The proof is complete. □

Remark 3.5. The proof of Lemma 3.4 has an economic meaning as follows. We first discount the benefit during the abandonment period to time $\tau_O$ , then discount this value to time zero.

With the help of Lemma 3.4, we can prove Theorem 3.2.

Proof of Theorem 3.2. (1) By Lemma 3.4, we solve problem (3.2),

$\begin{align} &\sup\limits_{\tau_I\leq\tau_O}\mathbb{E}^p\bigg[\int_{\tau_I}^{\tau_O}\exp(-r t)(P(t)-C)\mathrm{d}t-\exp(-r\tau_I)K_I-\exp(-r \tau_O)(l_1P(\tau_O)+l_0)\bigg]\\ & = \sup\limits_{\tau_I\leq\tau_O}\mathbb{E}^p\bigg[\exp(-r\tau_I)\int_{0}^{\tau_O-\tau_I}\exp(-r t)(P(t+\tau_I)-C)\mathrm{d}t\\&\quad-\exp(-r\tau_I)K_I-\exp(-r \tau_O)(l_1P(\tau_O)+l_0)\bigg]\\ & = \sup\limits_{\tau_I}\mathbb{E}^p\bigg[\exp(-r\tau_I)(G(P(\tau_I))-K_I)\bigg]\\ & = :H(p), \end{align}$

(3.3)

where

$\begin{equation} G(p): = \sup\limits_{\tau_O}\mathbb{E}^p\bigg[\int_{0}^{\tau_O}\exp(-r t)(P(t)-C)\mathrm{d}t -\exp(-r \tau_O)(l_1P(\tau_O)+l_0)\bigg]. \end{equation}$

(3.4)

(2) Assume

$(1-\alpha)C+(\alpha C-rK_O)\exp(-r\delta)\leq0 .$

We first solve problem (3.4) and then problem (3.3).

For problem (3.4), noting

$\mathbb{E}^p\bigg[\int_0^\infty\exp(-rt)(P(t)-C)\mathrm{d}t\bigg] = \frac{p}{r-\mu}-\frac{C}{r},$

we see that

$\mathbb{E}^p\bigg[\int_0^\infty\exp(-rt)(P(t)-C)\mathrm{d}t\bigg]\geq -l_1p-l_0,$

which implies

$\tau_O^* = +\infty$

and

$G(p) = \frac{p}{r-\mu}-\frac{C}{r}.$

Set

$h(p): = \frac{p}{r-\mu}-\frac{C}{r}-K_I.$

Since

$\{p:p > 0\;\mathrm{and}\;rh(p)-\mu ph'(p)\geq 0\} = \{p:p\geq C+rK_I\},$

the exercise region of problem (3.3) takes the form $[p_I, +\infty)$ for some

$p_I\geq C+rK_I.$

The function $H$ satisfies

$rH-\mu pH'-\frac{1}{2}\sigma^2p^2H'' = 0$

on the continuation region $(0, p_I)$ and is Lipschitz continuous on $(0, +\infty)$ and $C^1$ continuous at $p_I$ . Thus, we get

$H(p) = Bp^{\lambda_2}$

and $B$ and $p_I$ solve

$\left\{ \begin{aligned} &B p_I^{\lambda_2} = \frac{p_I}{r-\mu}-\frac{C}{r}-K_I,\\ &\lambda_2Bp_I^{\lambda_2-1} = \frac{1}{r-\mu}, \end{aligned} \right.$

by which we finish the proof of (ⅰ).

(3) Assume

$(1-\alpha)C+(\alpha C-rK_O)\exp(-r\delta) > 0$

and (3.1) hold.
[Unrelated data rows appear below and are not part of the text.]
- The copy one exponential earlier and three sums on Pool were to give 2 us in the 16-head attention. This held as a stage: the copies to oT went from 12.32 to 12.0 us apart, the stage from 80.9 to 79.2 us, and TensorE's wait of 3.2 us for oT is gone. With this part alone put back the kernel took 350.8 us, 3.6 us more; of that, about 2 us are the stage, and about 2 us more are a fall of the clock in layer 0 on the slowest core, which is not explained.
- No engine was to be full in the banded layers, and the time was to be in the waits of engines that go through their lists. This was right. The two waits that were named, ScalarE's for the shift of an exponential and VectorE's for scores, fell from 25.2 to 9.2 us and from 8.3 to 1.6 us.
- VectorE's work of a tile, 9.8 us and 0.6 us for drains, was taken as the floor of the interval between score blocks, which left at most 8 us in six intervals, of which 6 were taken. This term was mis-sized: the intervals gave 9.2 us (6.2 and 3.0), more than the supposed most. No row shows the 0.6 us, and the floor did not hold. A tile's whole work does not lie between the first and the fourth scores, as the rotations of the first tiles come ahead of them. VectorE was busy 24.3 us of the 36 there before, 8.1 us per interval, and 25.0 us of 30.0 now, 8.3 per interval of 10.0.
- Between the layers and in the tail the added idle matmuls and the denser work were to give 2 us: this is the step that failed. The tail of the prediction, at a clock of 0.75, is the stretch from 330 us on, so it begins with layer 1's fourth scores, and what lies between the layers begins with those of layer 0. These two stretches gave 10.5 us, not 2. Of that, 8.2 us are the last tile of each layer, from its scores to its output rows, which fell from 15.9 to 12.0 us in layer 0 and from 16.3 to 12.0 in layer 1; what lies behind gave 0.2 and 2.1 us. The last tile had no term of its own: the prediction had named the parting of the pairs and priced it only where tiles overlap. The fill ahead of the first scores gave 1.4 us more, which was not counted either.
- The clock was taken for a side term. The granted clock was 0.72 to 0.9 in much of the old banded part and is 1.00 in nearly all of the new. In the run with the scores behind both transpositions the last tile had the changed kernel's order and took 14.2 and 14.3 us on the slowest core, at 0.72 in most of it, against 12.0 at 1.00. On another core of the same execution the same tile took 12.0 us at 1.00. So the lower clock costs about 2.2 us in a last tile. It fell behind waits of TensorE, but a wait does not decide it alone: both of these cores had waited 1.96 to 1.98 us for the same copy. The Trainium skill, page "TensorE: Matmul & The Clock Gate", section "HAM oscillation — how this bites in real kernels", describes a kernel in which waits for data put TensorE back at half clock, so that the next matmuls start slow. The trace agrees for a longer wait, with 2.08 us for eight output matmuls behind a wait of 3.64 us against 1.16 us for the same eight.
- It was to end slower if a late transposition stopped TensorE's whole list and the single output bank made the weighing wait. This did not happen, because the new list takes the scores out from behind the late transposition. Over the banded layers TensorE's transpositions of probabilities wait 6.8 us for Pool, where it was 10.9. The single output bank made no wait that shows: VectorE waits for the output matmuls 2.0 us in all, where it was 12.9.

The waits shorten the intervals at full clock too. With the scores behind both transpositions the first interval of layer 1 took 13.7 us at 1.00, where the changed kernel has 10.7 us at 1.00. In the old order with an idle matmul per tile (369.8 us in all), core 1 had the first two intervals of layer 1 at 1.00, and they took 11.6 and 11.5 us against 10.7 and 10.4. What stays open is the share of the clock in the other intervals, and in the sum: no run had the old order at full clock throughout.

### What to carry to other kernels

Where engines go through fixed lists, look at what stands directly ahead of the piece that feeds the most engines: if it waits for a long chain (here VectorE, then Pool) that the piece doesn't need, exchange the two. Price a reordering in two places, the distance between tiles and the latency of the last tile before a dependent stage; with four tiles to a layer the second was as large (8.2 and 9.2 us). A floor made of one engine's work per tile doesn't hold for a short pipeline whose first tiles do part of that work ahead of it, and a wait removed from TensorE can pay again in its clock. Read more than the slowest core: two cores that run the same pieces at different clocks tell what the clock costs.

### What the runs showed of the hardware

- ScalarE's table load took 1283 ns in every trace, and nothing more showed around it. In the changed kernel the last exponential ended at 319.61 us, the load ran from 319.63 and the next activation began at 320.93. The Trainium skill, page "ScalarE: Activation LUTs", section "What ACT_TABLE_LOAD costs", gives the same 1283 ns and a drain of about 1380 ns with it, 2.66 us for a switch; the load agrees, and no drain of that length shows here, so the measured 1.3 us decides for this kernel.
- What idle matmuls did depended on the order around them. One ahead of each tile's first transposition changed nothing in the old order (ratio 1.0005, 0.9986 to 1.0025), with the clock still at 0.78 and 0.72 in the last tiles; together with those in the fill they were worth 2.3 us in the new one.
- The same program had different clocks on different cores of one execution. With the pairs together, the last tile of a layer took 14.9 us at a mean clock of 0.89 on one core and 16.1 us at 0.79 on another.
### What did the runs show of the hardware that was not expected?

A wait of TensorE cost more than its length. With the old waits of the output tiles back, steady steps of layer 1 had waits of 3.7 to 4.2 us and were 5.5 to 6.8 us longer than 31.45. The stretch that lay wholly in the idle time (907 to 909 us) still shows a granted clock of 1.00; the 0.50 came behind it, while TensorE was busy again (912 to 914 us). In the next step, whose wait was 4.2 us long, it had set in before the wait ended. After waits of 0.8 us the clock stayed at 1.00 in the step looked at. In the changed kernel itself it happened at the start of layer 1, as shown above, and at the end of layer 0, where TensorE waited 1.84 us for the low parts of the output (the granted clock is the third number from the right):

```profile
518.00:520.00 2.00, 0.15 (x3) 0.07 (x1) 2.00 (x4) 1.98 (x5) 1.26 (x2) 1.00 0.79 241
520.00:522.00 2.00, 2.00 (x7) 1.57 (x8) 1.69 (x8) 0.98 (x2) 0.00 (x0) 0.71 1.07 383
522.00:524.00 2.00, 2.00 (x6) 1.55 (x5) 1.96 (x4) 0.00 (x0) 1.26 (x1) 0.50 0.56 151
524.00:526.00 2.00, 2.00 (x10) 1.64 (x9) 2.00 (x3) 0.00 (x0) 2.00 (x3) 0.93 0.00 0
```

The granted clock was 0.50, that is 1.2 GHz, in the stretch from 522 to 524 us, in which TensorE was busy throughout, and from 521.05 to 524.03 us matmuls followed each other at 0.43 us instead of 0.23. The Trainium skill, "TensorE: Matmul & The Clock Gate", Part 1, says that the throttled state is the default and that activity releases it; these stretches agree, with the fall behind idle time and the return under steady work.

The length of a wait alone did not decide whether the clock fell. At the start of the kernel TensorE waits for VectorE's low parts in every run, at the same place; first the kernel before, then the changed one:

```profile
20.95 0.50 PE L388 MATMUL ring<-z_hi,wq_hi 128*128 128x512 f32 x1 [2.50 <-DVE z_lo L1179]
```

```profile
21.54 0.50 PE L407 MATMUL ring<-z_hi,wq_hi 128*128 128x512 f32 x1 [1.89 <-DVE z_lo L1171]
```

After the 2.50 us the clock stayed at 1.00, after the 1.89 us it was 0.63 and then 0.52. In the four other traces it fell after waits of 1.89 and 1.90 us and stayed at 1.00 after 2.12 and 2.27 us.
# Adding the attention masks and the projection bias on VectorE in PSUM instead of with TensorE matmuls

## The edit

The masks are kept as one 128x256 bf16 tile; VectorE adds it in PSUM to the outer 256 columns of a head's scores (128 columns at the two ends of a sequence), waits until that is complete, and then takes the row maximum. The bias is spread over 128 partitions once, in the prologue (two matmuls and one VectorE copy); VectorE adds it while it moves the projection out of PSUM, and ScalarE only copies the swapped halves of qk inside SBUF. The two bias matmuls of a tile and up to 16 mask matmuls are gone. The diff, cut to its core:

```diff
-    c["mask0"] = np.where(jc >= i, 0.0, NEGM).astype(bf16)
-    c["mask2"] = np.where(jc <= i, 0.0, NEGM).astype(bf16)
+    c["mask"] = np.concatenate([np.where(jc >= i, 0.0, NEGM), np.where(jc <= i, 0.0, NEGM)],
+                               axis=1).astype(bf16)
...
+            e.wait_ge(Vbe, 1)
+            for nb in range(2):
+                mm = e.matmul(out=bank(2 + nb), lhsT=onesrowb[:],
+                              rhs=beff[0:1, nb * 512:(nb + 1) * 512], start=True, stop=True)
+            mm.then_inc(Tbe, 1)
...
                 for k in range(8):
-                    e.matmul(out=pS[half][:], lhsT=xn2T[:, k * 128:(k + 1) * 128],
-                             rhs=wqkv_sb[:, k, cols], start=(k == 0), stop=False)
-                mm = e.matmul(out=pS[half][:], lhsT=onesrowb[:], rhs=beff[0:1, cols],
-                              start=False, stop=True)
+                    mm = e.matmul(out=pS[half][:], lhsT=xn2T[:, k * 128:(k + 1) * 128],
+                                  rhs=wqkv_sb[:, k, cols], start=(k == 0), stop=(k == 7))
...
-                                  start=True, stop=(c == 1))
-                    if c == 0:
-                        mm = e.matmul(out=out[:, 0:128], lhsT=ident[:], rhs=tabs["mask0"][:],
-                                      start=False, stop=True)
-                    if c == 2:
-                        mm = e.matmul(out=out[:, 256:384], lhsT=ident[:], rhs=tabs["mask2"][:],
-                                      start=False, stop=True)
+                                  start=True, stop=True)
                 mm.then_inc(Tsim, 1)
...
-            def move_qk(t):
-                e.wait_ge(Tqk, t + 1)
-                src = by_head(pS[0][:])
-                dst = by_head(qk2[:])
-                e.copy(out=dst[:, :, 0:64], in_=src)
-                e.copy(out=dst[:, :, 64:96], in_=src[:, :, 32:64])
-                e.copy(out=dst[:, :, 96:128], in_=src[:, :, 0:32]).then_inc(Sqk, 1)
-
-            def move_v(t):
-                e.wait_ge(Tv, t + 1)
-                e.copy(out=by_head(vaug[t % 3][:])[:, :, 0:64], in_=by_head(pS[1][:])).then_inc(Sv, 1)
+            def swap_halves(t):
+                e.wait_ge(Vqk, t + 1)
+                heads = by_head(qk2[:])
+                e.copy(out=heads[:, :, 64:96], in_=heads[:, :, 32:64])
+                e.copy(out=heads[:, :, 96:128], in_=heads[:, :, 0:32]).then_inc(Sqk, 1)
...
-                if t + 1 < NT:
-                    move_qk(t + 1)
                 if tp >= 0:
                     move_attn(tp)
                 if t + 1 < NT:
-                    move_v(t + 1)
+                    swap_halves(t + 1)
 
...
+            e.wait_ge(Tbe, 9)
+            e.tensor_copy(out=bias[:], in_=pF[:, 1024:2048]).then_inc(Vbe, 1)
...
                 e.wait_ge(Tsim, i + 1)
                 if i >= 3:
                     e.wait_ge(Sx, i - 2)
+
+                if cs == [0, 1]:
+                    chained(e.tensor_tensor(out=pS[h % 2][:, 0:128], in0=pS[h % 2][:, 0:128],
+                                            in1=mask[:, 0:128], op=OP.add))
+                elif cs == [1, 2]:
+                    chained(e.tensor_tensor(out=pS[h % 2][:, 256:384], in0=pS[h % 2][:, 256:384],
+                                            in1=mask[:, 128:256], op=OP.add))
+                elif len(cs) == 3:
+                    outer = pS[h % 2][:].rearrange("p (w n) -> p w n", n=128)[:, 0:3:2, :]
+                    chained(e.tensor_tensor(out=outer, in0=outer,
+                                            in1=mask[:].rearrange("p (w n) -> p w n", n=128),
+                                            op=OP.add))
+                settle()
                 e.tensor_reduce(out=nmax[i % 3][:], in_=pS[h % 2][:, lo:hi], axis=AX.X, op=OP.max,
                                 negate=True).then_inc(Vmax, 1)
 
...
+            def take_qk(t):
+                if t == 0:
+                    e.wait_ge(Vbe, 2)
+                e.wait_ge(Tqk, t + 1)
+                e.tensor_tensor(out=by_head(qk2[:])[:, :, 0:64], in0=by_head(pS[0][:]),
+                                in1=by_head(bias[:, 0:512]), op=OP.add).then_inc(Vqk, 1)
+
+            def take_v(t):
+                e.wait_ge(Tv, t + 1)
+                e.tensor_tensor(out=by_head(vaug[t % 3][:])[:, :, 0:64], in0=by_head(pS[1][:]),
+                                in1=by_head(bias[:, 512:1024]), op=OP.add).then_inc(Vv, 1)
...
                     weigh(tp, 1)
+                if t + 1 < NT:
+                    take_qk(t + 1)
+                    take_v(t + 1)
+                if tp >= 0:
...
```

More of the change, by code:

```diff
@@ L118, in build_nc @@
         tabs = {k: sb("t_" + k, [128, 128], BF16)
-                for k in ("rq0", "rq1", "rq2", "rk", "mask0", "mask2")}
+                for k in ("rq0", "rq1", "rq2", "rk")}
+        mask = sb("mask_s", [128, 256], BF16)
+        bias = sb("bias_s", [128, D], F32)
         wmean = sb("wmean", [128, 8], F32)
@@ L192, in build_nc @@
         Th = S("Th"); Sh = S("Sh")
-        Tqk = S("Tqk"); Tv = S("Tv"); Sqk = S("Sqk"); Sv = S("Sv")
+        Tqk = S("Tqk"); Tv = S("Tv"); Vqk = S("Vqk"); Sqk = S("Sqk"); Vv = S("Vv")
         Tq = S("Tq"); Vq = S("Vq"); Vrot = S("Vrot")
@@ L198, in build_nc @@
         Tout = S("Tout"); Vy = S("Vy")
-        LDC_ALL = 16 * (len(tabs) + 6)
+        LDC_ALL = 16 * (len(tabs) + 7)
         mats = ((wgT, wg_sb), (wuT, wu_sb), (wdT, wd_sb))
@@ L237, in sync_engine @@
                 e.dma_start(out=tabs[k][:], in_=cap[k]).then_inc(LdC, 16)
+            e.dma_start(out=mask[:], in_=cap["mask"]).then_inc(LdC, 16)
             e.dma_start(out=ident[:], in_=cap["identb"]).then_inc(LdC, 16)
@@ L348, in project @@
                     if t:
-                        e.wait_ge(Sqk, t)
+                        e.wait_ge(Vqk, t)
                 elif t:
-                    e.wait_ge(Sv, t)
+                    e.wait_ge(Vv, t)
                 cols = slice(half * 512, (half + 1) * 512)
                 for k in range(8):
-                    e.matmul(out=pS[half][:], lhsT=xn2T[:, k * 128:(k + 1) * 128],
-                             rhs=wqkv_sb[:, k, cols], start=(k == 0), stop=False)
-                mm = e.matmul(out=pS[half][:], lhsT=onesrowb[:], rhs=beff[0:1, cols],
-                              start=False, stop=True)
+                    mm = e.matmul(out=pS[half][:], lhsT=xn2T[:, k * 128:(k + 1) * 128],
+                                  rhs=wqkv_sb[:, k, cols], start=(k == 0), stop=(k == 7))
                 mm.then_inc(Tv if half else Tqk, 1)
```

We again first solve problem (3.4) and then problem (3.3).

Set

$g(p): = -l_1p-l_0.$

A straight calculation shows that

$\begin{aligned} \{p:p > 0\;\mathrm{and}\;rg-\mu p g'(p)-p+C\geq0\} = \bigg(0,\frac{(1-\alpha)C+(\alpha C-rK_O)\exp(-r\delta)}{1-\alpha(1-\exp((\mu-r)\delta))}\bigg), \end{aligned}$

which means the exercise region of problem (3.4) takes the form $(0, p_O]$ for some

$p_O\leq \frac{(1-\alpha)C+(\alpha C-rK_O)\exp(-r\delta)}{1-\alpha(1-\exp((\mu-r)\delta))}.$

The function $G$ satisfies

$rG-\mu pG'-\frac{1}{2}\sigma^2p^2G''-p+C = 0$

on the continuation region $(p_O, +\infty)$ and is Lipschitz continuous on $(0, +\infty)$ and $C^1$ continuous at $p_O$ . Thus, we get

$G(p) = Ap^{\lambda_1}+\frac{p}{r-\mu}-\frac{C}{r},$

and $A$ and $p_O$ solve

$\left\{ \begin{aligned} Ap_O^{\lambda_1}+\frac{p_O}{r-\mu}-\frac{C}{r}& = -l_1p_O-l_0,\\ \lambda_1Ap_O^{\lambda_1-1}+\frac{1}{r-\mu}& = -l_1, \end{aligned} \right.$

which implies coefficient $A$ and the optimal exit trigger pricer of (ⅱ).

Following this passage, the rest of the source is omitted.